Effective use of combined excitation source and vocal-tract information for speaker recognition tasks

  • Krishna DuttaEmail author
  • Jagabandhu Mishra
  • Debadatta Pati


In automatic speaker recognition (SR) tasks the widely used score level combination scheme derives a general consensus from the independent opinions of individual evidences. Instead, we conjecture that collectively contributed decisions may be more effective. Based on this idea this work proposes an effective combination scheme, where the vocal-tract and excitation source information take decisions collectively, resulting higher improvements in SR accuracy. In the proposed scheme, independently made feature-specific models are padded for building resultant models. While testing, feature-specific test features are padded in similar fashion, and then used for comparison with resultant models.
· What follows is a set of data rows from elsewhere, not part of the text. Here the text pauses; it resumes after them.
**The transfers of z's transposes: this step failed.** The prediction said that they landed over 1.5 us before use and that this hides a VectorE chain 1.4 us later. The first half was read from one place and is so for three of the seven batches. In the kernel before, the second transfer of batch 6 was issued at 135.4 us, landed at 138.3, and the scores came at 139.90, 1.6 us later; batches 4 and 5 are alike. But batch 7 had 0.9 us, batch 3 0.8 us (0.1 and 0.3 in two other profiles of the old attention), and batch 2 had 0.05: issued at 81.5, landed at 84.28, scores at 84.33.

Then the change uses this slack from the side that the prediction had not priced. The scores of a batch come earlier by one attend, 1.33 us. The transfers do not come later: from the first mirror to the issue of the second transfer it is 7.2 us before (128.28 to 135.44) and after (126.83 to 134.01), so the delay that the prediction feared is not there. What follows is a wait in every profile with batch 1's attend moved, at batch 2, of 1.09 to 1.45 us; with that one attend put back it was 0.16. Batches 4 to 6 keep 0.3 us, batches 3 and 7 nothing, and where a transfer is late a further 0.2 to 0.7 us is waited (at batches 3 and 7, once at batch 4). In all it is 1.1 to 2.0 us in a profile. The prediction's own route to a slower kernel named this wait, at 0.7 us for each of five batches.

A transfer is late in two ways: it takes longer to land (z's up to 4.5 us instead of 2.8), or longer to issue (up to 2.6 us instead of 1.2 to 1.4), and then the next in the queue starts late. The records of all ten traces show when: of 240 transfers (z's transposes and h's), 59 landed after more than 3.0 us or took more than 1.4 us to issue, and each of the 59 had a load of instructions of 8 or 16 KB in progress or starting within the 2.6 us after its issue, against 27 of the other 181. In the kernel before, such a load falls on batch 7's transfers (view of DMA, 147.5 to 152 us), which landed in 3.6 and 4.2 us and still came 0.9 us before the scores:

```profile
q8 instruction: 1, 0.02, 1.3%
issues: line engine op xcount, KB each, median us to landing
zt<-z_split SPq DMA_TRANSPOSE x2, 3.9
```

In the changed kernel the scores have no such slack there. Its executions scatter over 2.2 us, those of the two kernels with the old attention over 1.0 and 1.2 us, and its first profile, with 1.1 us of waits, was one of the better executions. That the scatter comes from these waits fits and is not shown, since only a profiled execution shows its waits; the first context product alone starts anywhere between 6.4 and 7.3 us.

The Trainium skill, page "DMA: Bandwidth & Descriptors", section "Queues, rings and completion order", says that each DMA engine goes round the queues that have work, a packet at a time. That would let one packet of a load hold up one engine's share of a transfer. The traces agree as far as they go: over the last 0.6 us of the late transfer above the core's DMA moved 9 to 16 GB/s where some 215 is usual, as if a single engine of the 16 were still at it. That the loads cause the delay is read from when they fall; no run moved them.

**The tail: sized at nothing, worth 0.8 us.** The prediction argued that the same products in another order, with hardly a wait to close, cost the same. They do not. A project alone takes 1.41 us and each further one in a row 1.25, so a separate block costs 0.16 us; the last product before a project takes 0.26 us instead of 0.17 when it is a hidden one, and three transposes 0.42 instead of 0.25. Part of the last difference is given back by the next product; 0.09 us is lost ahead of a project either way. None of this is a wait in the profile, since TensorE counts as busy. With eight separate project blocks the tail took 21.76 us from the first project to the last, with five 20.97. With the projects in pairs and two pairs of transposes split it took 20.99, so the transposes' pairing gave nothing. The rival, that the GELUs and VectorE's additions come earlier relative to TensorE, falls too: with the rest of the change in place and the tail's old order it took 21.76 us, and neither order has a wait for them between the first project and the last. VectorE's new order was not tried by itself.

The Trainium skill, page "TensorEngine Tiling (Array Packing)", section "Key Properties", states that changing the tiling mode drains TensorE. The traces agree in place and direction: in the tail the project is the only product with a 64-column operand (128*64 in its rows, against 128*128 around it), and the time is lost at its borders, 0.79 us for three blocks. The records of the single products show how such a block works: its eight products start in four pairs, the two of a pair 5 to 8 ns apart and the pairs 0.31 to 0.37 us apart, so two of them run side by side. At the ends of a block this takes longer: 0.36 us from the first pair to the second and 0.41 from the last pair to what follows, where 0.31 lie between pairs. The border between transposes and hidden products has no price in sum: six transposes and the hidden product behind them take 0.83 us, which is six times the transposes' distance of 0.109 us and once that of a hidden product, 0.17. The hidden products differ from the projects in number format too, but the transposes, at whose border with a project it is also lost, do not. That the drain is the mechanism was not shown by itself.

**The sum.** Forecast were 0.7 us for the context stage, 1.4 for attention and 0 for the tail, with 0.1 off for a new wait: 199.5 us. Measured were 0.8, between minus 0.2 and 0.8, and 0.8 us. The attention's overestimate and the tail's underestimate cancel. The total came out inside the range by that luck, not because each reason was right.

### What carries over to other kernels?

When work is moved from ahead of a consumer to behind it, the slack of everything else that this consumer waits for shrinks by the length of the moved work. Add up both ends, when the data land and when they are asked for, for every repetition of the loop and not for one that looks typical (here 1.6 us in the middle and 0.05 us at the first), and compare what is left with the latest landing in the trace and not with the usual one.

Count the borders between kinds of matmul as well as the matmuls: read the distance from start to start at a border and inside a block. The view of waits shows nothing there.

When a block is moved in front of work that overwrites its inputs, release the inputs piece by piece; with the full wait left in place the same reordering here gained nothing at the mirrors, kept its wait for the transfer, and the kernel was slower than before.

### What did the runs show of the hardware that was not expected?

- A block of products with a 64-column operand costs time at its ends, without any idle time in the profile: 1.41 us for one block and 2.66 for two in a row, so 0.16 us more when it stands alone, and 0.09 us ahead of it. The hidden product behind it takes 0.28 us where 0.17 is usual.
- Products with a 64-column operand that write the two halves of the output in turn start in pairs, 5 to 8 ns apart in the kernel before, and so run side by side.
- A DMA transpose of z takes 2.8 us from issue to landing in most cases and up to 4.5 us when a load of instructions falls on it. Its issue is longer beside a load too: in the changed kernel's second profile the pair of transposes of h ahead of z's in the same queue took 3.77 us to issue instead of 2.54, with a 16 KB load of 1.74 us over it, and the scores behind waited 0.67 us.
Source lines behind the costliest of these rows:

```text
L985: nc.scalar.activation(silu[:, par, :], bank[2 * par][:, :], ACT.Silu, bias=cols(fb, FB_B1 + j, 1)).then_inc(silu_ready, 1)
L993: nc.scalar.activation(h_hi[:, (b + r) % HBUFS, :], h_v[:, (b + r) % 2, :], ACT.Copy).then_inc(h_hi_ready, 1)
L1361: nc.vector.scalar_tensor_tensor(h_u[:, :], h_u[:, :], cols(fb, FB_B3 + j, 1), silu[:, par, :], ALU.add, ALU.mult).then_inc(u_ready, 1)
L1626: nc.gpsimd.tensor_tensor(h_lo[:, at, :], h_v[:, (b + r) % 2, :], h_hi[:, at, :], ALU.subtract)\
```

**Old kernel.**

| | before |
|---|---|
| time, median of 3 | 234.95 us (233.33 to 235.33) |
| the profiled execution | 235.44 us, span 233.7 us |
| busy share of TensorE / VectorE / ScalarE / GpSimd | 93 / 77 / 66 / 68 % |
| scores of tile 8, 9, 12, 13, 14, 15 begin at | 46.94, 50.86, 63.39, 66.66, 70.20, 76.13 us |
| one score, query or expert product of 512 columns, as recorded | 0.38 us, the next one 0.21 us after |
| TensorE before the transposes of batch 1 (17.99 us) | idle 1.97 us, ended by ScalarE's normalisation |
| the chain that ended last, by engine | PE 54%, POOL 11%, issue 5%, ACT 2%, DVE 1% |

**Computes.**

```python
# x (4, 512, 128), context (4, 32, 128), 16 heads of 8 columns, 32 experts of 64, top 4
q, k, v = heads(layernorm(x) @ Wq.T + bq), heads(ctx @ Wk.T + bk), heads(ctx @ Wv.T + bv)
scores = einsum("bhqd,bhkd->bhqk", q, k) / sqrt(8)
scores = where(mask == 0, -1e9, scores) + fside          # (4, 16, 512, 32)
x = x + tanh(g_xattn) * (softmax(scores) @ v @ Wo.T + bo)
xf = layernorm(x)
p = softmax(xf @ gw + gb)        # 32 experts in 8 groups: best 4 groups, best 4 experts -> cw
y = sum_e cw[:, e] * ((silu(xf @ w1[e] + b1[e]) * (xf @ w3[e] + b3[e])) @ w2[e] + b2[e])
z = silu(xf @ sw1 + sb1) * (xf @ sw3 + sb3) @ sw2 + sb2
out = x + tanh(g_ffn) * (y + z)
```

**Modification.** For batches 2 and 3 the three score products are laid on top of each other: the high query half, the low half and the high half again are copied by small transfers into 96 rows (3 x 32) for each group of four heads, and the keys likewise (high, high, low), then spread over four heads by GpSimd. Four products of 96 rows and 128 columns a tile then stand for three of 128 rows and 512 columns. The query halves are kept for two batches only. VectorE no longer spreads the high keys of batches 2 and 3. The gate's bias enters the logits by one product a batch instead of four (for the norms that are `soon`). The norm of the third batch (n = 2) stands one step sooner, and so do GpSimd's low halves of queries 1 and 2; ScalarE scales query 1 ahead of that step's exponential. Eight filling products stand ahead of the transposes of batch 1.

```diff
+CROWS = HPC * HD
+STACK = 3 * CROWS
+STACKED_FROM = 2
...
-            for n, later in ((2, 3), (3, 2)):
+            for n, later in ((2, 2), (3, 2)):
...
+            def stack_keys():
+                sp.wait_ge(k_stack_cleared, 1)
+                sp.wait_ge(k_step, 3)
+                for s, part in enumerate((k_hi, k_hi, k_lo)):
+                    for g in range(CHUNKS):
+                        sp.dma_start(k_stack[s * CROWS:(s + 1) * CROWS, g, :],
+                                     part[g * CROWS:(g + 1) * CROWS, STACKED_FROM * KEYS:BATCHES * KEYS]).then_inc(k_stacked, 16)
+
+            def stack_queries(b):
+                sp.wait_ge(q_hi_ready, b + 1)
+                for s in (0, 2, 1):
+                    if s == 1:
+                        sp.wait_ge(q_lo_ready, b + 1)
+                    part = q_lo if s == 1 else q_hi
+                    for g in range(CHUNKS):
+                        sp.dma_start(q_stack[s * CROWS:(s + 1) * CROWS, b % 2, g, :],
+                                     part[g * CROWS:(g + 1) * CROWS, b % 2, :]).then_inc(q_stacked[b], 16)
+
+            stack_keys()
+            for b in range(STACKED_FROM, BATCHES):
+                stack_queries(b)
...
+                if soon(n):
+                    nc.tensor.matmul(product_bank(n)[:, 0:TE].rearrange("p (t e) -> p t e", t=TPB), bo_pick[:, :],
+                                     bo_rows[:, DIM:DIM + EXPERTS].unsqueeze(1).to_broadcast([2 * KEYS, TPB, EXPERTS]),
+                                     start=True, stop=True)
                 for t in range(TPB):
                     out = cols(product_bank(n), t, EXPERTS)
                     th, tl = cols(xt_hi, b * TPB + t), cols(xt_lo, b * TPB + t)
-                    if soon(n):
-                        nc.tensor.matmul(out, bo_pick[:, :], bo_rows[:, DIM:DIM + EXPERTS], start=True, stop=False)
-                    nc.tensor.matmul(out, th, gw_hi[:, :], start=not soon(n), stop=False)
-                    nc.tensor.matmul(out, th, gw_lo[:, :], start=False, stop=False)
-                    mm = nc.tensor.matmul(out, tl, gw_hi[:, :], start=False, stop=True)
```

The main advantage of this proposed scheme is that it does not require any ground truth information for combined use of multiple evidences like in score level combination scheme. The potential of the proposed scheme is experimentally demonstrated by conducting different speaker recognition experiments in clean and noisy conditions, and also comparative studies with score level fusion scheme as reference. The TIMIT database is used for studies with clean case, and Indian Institute of Technology Guwahati Multi-Variability (IITG-MV) databases for noisy case. In clean case the proposed scheme provides relatively 1% of higher improvements in performance for GMM based speaker identification system and 8.5% for GMM–UBM based speaker verification system. In noisy case the corresponding parameters are 1% and 3%, respectively. The final evaluations on NIST-2003 database with GMM–UBM and i-vector based systems show relatively higher improvements in performance by 5.17% and 4.73%, respectively. The proposed scheme is observed to be statistically more significant than the commonly used score level fusion of multiple evidences.
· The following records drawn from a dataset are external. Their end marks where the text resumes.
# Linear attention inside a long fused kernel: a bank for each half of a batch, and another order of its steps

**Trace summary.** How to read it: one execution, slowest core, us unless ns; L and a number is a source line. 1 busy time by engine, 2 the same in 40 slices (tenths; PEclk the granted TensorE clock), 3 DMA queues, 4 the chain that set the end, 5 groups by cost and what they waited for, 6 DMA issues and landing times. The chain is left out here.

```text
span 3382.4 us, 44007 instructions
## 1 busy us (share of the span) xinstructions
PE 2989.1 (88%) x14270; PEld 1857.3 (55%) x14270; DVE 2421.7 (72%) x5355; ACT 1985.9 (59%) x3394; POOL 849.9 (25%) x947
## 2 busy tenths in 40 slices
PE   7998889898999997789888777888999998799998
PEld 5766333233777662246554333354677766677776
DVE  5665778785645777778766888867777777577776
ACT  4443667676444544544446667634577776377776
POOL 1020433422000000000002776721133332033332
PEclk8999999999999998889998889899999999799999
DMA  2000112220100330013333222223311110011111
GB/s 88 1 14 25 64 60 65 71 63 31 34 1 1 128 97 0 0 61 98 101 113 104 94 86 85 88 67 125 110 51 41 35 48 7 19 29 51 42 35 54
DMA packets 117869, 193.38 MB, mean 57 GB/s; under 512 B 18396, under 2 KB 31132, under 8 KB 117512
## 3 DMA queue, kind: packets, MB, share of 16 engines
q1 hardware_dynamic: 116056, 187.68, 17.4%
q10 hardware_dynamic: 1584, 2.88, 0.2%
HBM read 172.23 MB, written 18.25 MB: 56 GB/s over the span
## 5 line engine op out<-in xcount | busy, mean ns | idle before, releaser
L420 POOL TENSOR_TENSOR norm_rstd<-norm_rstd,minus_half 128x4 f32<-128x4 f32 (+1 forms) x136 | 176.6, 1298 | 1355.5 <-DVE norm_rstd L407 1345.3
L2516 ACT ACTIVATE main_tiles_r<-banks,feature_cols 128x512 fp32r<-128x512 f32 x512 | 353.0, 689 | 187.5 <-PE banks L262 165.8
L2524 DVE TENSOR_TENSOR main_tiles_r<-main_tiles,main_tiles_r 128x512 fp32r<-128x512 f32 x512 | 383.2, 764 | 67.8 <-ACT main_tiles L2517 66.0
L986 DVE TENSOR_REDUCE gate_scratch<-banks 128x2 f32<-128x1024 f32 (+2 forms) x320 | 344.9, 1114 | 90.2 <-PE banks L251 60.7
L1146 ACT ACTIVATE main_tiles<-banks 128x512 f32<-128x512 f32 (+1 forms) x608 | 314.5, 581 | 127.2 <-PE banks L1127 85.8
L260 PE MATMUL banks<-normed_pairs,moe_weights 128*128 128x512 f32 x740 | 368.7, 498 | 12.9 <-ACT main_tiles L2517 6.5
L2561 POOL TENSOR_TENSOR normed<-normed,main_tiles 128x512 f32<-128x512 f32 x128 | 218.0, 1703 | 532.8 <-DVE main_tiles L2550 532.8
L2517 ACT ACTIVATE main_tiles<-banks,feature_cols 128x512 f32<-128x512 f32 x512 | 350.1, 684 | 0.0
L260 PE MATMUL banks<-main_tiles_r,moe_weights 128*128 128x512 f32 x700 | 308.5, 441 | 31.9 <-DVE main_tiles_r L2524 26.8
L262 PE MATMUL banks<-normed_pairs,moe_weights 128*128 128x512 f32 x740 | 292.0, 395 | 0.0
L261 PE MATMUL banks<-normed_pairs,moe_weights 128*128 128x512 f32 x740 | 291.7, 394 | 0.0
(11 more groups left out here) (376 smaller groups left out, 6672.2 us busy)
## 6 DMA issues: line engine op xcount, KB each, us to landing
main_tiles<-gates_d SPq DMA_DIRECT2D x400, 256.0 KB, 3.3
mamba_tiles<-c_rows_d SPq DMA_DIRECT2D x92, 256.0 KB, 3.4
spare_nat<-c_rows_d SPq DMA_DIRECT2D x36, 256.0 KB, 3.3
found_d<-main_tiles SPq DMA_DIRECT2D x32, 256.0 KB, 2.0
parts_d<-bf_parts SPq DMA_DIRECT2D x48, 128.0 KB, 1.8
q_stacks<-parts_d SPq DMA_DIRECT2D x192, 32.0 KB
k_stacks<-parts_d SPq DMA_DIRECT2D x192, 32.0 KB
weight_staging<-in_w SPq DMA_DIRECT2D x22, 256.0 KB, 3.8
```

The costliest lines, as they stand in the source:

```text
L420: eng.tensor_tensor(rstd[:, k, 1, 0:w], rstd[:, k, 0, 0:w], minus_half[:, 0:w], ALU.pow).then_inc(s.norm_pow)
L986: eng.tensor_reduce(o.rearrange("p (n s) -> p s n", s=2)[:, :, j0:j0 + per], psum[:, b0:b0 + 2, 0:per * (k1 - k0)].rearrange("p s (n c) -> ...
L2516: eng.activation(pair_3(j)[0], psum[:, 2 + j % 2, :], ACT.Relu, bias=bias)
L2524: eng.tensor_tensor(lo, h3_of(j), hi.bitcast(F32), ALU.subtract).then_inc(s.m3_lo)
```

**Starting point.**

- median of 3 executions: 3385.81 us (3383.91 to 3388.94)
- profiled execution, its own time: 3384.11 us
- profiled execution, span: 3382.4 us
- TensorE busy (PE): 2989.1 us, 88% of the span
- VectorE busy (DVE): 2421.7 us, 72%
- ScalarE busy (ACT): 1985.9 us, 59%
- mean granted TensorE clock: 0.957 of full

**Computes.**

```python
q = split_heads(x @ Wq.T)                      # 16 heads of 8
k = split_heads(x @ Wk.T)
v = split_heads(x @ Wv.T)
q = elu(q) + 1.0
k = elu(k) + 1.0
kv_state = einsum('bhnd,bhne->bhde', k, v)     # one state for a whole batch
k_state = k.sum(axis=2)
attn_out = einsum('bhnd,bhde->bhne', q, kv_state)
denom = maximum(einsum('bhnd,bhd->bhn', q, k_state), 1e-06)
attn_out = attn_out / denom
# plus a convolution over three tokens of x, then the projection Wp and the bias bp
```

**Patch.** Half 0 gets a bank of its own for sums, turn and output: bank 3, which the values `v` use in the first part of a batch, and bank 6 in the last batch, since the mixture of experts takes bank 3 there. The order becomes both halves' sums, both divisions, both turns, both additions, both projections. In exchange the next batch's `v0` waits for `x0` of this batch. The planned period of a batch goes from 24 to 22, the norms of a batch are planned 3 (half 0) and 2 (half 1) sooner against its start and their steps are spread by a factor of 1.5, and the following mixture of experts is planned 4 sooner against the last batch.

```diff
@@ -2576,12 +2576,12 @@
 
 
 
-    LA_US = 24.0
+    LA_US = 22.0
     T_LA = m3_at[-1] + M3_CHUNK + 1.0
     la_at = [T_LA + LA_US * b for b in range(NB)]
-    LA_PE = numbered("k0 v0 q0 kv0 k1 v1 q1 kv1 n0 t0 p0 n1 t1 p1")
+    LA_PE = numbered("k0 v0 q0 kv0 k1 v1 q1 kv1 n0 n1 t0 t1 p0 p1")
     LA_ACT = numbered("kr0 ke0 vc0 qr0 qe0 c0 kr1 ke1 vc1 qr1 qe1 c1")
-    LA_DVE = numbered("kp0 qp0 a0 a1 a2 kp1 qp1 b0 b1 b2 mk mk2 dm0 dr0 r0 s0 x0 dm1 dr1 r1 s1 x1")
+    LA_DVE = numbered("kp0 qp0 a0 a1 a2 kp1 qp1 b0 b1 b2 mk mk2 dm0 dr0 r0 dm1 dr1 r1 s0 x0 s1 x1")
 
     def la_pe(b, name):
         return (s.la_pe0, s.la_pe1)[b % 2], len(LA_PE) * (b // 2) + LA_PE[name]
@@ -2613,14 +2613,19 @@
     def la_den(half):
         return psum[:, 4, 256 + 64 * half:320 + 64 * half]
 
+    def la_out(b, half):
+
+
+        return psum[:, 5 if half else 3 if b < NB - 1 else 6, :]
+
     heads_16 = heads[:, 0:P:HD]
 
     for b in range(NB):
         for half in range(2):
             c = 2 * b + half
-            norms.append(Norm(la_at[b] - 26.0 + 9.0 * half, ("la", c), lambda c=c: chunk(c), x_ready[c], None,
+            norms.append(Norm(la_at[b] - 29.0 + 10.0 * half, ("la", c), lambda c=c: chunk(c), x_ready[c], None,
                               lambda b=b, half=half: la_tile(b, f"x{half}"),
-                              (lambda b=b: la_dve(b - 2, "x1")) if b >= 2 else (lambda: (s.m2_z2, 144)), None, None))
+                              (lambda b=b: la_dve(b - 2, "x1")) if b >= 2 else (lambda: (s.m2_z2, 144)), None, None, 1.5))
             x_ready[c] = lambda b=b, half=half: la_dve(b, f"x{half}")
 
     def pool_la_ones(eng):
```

Vocal-tract and excitation source information Score level fusion Gaussian mixtures model (GMM) Gaussian mixtures model–universal background model (GMM–UBM) I-vectors 



This research work is funded by Department of Electronics and Information Technology (DeitY), Govt. of India through the project “Development of Excitation Source Features Based Spoof Resistant and Robust Audio-Visual Person Identification System”. The research work is carried out in Speech Processing and Pattern Recognition (SPARC) laboratory at National Institute of Technology Nagaland, Dimapur, India.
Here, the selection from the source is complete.